▶ What the exercise asks: If a line below contains the word "ACTIVATE", count it. Please give the total and nothing else.

[Records provided Boundary: Start]

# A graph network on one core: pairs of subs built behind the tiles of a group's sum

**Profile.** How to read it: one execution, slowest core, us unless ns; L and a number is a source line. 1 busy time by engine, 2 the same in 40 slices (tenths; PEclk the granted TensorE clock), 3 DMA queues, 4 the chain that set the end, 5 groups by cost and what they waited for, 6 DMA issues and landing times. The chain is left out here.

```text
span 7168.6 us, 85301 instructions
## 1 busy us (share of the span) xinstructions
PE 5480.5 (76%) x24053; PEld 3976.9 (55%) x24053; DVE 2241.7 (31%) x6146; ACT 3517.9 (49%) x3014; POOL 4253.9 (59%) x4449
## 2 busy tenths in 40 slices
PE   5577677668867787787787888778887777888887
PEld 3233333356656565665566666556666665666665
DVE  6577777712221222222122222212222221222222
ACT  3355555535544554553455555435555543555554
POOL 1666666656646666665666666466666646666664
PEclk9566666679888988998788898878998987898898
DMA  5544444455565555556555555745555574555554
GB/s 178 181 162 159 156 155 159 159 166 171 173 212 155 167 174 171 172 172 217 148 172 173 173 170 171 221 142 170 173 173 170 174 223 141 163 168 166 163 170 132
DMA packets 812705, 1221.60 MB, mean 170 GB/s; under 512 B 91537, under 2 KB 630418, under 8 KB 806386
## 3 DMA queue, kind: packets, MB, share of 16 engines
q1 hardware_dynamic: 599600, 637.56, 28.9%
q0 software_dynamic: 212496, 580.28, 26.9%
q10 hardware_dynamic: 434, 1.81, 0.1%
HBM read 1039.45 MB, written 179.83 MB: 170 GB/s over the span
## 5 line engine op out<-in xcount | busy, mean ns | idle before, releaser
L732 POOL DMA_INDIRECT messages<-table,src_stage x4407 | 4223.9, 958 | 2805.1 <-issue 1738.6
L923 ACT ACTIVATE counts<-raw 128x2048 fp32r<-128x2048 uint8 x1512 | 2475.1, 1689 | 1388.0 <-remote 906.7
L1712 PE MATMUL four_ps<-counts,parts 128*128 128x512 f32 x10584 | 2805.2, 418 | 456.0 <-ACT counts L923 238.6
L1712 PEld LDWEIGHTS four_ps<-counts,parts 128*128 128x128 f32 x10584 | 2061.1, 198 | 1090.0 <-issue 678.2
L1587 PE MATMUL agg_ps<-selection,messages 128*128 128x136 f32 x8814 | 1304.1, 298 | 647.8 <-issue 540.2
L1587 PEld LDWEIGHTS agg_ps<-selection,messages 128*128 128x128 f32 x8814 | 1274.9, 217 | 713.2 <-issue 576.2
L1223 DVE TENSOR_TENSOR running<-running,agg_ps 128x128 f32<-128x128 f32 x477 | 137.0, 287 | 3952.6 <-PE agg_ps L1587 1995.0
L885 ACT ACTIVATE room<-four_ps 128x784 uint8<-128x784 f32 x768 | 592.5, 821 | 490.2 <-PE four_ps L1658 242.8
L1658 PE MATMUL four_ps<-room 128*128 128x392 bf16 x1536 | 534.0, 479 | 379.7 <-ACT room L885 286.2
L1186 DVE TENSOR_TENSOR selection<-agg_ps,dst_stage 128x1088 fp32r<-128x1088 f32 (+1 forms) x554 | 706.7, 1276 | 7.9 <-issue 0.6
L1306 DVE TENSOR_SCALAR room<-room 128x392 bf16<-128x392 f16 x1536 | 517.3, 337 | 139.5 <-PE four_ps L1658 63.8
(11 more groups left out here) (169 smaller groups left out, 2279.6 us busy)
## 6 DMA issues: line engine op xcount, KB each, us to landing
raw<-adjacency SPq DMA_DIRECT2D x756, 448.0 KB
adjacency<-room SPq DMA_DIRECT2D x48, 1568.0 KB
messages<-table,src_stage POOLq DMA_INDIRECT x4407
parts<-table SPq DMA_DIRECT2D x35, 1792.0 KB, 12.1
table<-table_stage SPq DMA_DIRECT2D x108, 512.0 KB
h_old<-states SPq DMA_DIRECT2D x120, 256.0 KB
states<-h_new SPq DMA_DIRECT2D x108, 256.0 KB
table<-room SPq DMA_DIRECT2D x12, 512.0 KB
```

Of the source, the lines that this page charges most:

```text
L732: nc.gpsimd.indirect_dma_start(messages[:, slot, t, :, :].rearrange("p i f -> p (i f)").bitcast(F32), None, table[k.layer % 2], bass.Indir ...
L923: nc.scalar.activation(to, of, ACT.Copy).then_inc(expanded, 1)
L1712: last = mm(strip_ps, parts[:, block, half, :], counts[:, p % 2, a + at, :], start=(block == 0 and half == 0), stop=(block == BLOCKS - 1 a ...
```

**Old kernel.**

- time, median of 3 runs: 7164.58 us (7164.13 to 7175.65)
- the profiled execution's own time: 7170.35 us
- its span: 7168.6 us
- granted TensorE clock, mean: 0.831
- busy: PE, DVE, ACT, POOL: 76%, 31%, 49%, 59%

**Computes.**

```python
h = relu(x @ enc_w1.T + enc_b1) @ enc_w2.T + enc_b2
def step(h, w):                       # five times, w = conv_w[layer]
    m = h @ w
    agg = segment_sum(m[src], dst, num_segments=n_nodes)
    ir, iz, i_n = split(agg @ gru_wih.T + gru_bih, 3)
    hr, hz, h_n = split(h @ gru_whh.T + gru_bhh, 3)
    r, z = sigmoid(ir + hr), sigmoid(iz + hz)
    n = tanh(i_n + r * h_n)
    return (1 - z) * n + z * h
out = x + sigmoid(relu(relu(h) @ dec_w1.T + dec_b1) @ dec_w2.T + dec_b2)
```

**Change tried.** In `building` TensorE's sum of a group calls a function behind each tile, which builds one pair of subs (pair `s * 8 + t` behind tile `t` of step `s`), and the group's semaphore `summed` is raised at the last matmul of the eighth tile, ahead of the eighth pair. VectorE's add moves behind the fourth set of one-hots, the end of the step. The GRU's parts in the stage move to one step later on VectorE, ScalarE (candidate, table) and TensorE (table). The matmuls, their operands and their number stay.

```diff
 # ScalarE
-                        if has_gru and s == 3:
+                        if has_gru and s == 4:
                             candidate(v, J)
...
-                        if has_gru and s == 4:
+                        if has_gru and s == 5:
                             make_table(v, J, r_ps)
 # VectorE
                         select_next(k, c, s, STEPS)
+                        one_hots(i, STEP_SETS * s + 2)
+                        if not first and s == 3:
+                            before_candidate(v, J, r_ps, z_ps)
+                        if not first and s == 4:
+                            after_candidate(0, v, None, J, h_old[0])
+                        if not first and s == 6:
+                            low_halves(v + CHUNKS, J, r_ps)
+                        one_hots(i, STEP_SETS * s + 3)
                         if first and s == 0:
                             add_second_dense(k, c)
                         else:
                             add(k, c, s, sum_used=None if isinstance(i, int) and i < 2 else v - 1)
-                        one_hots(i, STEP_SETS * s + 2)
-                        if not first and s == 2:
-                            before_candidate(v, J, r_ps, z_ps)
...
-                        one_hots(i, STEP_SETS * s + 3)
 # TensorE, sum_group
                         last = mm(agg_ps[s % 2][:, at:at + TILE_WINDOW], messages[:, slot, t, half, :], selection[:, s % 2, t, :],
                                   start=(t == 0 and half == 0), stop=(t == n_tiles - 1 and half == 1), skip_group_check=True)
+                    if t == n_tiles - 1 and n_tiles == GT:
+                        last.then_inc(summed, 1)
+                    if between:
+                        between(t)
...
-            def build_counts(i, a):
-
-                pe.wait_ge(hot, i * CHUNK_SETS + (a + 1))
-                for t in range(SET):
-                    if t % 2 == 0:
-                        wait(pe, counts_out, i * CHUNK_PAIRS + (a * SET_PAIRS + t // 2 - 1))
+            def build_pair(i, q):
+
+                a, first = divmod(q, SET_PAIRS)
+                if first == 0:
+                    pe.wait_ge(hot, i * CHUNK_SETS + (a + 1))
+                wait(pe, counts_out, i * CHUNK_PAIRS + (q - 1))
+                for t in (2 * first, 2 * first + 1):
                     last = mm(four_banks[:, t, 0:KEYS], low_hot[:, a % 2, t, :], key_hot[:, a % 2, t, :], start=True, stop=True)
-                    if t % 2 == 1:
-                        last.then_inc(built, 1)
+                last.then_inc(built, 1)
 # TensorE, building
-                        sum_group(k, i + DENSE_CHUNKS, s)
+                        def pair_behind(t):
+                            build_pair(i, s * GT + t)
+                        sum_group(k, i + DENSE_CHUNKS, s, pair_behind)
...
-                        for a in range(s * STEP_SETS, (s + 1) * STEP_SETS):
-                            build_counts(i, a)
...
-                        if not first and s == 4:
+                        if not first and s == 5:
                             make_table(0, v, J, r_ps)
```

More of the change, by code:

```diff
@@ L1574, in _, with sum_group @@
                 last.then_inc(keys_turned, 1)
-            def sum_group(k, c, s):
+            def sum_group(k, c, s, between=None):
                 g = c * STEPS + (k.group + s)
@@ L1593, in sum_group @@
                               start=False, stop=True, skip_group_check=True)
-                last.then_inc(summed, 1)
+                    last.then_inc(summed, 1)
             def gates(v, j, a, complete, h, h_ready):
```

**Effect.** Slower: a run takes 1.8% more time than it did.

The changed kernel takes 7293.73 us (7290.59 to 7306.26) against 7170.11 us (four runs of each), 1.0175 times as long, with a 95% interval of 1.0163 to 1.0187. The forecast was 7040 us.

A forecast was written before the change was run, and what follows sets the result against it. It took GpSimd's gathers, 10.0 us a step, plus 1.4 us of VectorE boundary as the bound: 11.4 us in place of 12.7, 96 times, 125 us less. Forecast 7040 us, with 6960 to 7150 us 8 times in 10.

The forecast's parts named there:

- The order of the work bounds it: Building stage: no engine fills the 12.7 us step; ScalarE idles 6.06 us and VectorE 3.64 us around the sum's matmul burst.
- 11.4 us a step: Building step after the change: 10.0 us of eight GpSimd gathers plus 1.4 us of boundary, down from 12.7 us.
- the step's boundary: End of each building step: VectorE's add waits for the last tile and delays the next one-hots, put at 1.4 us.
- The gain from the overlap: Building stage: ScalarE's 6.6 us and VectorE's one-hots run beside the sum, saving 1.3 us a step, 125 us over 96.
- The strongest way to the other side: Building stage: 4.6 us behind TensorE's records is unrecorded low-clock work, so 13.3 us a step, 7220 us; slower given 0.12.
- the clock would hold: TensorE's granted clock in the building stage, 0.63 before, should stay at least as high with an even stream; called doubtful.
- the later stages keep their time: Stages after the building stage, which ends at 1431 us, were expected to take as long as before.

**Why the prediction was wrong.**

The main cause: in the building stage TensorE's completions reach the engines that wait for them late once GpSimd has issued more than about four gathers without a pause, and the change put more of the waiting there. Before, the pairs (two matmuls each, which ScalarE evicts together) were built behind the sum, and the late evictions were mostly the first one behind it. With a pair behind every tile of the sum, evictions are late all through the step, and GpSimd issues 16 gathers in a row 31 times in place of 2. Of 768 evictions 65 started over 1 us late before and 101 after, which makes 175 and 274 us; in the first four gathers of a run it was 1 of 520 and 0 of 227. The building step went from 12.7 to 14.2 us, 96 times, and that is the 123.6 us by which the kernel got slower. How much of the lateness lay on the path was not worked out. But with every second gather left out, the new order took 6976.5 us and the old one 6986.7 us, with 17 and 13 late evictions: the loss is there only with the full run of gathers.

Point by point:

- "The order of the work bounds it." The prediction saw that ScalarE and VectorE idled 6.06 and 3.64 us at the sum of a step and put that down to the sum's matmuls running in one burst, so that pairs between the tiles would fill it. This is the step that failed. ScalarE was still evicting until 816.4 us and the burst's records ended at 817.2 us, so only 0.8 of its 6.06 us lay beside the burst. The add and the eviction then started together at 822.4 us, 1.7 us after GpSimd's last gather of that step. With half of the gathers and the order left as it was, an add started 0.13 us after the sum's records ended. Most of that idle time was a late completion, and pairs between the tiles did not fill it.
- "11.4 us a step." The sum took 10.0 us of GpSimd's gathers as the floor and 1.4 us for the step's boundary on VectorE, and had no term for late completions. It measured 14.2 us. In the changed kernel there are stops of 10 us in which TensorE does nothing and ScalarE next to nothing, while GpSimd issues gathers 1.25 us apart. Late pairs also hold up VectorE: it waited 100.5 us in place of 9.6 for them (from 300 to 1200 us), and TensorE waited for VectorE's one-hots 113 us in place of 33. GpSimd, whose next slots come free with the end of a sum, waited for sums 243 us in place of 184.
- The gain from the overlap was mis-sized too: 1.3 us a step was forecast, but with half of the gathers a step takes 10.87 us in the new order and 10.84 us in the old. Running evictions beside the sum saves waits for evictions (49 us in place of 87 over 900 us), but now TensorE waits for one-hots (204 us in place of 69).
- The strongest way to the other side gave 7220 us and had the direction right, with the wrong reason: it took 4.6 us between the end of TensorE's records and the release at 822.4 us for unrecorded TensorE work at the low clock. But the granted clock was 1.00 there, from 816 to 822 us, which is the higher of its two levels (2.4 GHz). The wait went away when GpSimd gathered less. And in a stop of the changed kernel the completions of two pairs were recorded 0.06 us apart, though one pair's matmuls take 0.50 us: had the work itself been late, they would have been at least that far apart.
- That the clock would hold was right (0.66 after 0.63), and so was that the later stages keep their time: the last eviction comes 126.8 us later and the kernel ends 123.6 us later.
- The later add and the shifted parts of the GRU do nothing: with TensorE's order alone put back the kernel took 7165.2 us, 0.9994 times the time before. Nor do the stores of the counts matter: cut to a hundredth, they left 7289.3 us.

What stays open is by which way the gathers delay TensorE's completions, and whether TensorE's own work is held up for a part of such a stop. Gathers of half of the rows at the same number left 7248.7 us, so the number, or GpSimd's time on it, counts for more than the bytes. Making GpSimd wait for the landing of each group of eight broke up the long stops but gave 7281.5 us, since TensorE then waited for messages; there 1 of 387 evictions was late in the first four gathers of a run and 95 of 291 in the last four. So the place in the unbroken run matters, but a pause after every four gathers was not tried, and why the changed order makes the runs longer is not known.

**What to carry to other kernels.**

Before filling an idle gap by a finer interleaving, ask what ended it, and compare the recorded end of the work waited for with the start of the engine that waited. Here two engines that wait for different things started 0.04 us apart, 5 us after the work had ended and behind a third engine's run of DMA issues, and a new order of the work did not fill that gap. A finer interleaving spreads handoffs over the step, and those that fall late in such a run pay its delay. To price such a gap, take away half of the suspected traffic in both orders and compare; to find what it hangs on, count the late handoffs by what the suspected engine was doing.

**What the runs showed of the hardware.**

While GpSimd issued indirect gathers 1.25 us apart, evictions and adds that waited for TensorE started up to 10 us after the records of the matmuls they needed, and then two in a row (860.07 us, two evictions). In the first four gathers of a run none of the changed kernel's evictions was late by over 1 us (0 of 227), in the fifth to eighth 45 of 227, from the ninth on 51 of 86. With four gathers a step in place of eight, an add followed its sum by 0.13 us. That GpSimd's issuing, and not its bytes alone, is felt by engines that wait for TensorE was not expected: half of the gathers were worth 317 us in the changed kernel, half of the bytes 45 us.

[Records provided Boundary: End]

▶ Solution: 2